Housing and Urban Development Secretary Shaun Donovan is already sympathetic to Smart Growth, and his department now considers location efficiency as it makes some grants. “It’s time the federal government stopped encouraging sprawl,” Donovan told the Congress for the New Urbanism in Atlanta this spring.
But the president’s economic team may not be willing to promote any new ideas that could spook the skittish housing and mortgage markets. As Katz notes, when Donovan [PDF] and Treasury Secretary Timothy Geithner [PDF] submitted their objectives for federal housing policy in the spring, they affirmed traditional goals such as home ownership and affordability but made no mention of sustainability or efficiency.

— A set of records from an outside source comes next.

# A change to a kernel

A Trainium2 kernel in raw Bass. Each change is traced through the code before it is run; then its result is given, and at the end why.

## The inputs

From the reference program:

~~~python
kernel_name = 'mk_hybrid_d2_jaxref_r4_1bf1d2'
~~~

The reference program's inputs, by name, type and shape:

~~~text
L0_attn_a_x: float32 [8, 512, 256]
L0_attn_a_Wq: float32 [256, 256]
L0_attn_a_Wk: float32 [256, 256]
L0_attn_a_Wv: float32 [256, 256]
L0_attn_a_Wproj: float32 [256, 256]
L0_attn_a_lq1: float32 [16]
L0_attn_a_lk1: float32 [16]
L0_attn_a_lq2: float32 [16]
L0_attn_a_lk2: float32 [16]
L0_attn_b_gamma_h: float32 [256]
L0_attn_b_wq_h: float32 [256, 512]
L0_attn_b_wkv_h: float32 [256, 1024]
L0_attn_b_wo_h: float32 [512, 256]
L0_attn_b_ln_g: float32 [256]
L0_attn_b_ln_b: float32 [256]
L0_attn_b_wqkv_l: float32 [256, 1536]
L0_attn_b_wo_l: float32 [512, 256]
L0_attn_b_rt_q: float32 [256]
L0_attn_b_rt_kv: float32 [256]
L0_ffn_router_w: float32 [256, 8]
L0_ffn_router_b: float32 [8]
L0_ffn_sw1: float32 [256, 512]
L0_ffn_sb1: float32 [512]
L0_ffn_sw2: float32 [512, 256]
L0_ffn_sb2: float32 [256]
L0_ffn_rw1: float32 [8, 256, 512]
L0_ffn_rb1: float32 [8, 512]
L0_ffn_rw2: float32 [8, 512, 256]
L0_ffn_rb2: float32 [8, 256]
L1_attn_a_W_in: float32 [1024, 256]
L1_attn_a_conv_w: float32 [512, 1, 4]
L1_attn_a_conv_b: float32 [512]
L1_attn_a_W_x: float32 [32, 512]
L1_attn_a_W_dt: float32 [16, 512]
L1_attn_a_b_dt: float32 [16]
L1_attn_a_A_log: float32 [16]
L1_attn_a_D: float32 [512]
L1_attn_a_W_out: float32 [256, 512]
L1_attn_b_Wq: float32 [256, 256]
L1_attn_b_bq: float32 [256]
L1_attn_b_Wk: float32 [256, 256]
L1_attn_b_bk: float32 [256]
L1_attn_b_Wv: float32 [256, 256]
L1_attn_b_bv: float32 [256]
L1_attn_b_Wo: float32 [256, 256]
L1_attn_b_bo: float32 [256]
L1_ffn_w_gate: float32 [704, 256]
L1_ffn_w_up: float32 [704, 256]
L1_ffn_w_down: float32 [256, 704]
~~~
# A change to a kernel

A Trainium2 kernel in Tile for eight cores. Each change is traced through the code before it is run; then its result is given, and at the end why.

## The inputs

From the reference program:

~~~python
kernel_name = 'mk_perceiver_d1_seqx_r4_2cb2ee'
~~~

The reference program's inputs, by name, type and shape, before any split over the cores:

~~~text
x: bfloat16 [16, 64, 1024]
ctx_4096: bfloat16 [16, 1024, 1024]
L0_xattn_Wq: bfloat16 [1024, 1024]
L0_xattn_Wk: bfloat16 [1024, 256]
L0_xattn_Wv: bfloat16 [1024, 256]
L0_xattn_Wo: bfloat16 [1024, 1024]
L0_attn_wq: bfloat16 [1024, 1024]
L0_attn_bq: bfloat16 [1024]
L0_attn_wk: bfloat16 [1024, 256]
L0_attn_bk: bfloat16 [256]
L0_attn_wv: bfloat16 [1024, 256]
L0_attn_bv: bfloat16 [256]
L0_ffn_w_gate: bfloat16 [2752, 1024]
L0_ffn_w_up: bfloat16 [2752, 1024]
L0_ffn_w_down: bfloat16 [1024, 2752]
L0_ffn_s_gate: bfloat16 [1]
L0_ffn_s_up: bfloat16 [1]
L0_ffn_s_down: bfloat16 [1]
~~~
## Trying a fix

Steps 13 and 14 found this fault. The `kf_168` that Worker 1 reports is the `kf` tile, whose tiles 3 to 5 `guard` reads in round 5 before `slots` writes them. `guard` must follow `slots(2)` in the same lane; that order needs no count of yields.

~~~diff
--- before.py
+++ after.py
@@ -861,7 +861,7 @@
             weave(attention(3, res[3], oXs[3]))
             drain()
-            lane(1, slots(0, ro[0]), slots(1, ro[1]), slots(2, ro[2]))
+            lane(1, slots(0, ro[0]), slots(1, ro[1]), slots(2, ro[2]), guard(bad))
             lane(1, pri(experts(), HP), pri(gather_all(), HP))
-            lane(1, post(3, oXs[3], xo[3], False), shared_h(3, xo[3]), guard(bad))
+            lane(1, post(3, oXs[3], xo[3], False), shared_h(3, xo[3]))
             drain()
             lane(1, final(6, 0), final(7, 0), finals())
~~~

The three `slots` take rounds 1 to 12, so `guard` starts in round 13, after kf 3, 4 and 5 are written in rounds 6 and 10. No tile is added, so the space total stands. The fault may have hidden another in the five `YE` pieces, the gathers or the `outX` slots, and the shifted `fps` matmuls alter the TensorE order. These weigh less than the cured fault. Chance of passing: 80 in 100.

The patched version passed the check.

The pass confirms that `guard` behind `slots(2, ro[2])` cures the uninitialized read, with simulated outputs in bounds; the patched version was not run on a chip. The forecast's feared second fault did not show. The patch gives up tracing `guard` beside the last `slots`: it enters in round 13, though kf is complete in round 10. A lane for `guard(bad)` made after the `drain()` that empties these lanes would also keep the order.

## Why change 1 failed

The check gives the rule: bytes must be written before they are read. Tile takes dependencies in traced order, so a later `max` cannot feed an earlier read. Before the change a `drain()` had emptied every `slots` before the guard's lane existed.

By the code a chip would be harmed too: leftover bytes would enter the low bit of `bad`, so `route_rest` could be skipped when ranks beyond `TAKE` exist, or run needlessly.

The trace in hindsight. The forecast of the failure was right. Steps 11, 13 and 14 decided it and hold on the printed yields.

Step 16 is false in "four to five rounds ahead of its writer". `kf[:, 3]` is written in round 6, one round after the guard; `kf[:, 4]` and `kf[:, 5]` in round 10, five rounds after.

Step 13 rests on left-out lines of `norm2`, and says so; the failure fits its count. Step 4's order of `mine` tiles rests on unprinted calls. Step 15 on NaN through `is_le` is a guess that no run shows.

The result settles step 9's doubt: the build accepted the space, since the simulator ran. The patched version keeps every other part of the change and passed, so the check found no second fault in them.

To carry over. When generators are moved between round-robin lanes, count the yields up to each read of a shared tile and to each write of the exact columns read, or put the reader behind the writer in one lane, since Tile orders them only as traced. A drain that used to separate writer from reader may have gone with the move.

“That tells me there’s a strong political constituency around just preserving the existing — and very important — functions of Fannie and Freddie in whatever comes next,” Katz said. “It’s going to be a real fight, potentially, to get anything new on the agenda.”
Risky new options have little chance of figuring in the overhaul. But location efficiency isn’t risky; it’s prudent. By giving a fuller picture of a household’s true costs, the model could protect buyers and lenders both.
In the meantime, more Americans are discovering that living in walkable neighborhoods can be more affordable than they assumed. We can hope that will continue with or without lending reforms.